Eine vertiefte Erfassung des Politischen im Kosmopolitischen weist Yu Takahashi an Hand der Auseinandersetzungen der Frühromantiker mit Kant auf. Das Poetisch-Ästhetische gilt diesen als unmittelbar politisch und verbindet sich daher mit dem Staatsbürgerlichen. Vielleicht sei sogar die Wende zum religiösen bei mehreren der Frühromantiker nicht so sehr als das Ende des Kosmopolitischen zu verstehen, sondern als dessen Verschiebung in das Geistige. Takahiro Nishio schaut auf das ‚Junge Deutschland‘ im 19. Jahrhundert, auf die Frage einer im Sinne von „Einheit in der Vielheit“ kosmopolitisch aufgefassten Weltliteratur.
Daran knüpft Yotetsu Tonaki an, der für die Judenheit in Europa um die Wende vom 19. zum 20. Jahrhundert eine kosmopolitische Phase beschreibt, in der die geistig und literarisch Tätigen sich fruchtbar zwischen den nationalen Kulturen und Literaturen, also gleichsam kosmopolitisch, bewegen konnten, gerade weil sie keinen nationalen Bezug hatten.
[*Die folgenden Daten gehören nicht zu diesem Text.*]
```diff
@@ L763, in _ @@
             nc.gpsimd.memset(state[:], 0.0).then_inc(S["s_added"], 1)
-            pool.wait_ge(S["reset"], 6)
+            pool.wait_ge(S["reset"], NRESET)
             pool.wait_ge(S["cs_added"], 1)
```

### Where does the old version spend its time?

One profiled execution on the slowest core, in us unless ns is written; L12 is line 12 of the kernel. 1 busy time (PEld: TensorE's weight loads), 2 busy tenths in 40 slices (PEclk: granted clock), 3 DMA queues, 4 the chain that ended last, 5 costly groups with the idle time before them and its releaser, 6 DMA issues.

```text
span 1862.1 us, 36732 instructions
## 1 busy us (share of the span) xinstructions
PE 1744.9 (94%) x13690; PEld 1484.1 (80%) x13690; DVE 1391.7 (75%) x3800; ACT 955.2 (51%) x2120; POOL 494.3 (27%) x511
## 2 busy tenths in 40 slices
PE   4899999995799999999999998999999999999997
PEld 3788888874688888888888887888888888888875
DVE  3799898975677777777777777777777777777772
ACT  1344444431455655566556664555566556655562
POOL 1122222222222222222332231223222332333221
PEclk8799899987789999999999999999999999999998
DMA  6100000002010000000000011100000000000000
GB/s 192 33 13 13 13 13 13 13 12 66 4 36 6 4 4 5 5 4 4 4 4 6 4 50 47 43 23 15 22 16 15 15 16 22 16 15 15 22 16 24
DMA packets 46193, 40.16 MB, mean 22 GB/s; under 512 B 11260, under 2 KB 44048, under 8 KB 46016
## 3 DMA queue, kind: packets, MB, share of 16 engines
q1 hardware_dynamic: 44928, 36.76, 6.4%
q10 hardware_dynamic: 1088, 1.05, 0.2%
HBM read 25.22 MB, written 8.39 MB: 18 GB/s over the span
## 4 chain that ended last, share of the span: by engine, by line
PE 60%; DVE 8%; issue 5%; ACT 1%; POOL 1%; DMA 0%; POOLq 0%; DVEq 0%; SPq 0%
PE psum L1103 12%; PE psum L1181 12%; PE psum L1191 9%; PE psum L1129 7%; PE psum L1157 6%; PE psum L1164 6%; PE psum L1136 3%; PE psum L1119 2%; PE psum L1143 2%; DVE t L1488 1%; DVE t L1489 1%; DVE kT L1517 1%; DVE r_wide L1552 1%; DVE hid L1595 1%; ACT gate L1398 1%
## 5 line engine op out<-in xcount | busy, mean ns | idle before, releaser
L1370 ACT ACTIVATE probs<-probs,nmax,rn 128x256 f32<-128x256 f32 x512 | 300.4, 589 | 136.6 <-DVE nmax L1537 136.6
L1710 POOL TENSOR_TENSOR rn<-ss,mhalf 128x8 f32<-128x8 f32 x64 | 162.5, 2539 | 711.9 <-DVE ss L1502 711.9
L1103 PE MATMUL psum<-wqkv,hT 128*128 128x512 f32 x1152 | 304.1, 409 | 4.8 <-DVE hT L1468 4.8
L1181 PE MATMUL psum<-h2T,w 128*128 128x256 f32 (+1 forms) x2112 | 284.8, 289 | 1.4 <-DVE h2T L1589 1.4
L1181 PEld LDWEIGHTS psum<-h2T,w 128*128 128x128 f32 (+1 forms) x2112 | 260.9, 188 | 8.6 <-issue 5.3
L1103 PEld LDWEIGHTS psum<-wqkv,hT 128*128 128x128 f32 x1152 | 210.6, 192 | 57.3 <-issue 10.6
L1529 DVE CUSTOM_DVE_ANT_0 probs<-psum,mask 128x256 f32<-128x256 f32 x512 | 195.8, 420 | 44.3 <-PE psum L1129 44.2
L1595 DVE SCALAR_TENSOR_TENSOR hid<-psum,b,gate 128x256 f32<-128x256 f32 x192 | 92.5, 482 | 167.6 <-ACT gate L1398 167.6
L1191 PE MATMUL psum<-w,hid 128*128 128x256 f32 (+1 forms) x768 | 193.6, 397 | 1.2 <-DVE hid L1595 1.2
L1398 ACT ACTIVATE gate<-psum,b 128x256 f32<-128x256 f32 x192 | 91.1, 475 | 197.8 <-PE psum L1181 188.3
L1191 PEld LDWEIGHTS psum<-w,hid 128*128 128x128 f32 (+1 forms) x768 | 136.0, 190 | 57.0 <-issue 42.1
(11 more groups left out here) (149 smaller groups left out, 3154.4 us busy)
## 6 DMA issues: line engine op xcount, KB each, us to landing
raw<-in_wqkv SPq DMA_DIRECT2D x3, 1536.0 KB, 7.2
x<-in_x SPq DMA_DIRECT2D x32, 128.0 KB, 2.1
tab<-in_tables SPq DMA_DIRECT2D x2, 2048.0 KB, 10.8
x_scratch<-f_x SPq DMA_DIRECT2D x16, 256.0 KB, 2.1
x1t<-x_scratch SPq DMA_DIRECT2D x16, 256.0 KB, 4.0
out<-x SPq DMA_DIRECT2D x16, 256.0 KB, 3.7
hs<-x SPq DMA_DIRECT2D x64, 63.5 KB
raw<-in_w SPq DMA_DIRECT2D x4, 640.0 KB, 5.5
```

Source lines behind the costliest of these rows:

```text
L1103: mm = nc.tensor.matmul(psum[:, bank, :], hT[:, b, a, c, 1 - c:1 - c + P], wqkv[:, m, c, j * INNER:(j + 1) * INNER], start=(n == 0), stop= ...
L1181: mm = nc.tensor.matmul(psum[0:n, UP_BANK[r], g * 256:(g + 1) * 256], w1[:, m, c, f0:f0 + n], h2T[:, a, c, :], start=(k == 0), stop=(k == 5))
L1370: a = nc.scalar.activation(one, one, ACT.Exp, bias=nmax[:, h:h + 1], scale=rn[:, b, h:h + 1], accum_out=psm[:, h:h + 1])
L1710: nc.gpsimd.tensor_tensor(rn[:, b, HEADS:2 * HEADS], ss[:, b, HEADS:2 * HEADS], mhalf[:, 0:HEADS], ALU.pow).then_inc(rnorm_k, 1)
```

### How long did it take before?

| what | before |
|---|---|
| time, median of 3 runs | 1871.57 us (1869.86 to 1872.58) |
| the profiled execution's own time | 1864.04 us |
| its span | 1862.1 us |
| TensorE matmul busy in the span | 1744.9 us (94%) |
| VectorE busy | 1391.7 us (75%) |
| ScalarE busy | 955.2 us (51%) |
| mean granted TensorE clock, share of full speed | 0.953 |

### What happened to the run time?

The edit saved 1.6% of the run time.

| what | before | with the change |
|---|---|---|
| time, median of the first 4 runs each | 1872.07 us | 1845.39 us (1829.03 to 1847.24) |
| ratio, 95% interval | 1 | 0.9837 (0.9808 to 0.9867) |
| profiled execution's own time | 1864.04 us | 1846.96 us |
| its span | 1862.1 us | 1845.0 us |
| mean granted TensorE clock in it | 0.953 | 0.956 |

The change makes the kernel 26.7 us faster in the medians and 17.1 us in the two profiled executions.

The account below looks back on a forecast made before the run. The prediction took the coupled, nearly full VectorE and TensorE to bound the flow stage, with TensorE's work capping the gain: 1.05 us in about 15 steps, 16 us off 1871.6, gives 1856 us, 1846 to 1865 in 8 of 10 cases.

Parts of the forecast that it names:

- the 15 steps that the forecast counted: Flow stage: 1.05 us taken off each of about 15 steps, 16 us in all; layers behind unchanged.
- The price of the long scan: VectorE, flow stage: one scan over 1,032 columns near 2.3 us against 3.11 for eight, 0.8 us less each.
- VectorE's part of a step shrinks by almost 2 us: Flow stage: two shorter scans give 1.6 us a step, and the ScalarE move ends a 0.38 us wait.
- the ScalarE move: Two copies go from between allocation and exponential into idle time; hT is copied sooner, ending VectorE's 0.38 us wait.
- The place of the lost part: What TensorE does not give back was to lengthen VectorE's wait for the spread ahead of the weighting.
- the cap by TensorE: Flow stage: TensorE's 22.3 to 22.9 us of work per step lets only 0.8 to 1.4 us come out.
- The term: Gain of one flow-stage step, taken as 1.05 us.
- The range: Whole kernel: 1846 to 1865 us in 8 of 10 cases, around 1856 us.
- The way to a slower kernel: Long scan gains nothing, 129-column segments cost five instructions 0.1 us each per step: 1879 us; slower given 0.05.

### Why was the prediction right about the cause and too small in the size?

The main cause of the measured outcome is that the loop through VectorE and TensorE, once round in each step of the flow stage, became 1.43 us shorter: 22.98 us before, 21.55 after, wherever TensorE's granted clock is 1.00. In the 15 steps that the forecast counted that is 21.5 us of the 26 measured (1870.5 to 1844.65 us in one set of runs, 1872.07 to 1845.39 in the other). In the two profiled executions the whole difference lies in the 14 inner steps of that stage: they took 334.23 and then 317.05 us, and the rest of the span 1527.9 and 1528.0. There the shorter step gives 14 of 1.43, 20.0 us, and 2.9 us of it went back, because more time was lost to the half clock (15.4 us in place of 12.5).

Das beendeten die antisemitischen Aktionen, was Hannah Arendt dazu führt, für die Judenheit einen Ort zu suchen, eine jüdische Identität zu entwickeln, die jenseits des Religiös-Nationalen steht und Kosmopolitisches wahrte. – Auch dieser Band schließt mit gehaltvollen Buchbesprechungen. Der Band kann hier bezogen werden.
Wolfgang Christian Schneider verabschiedet sich so auf kosmopolitische Weise aus seiner langjährigen geschäftsführenden Herausgeberschaft dieser Reihe. Ab dem kommenden Band übernehmen Kirstin Zeyer, Johanna Hueck und Harald Schwaetzer gemeinsam die Geschäftsführung, wobei ihnen Schneider beratend zur Seite stehen wird. Die gemeinsam von der „Kueser Akademie für Europäische Geistesgeschichte“ und dem PHILOSOPHISCHEM SEMINAR getragene Zeitschrift wird so in der bewährten Form fortgeführt.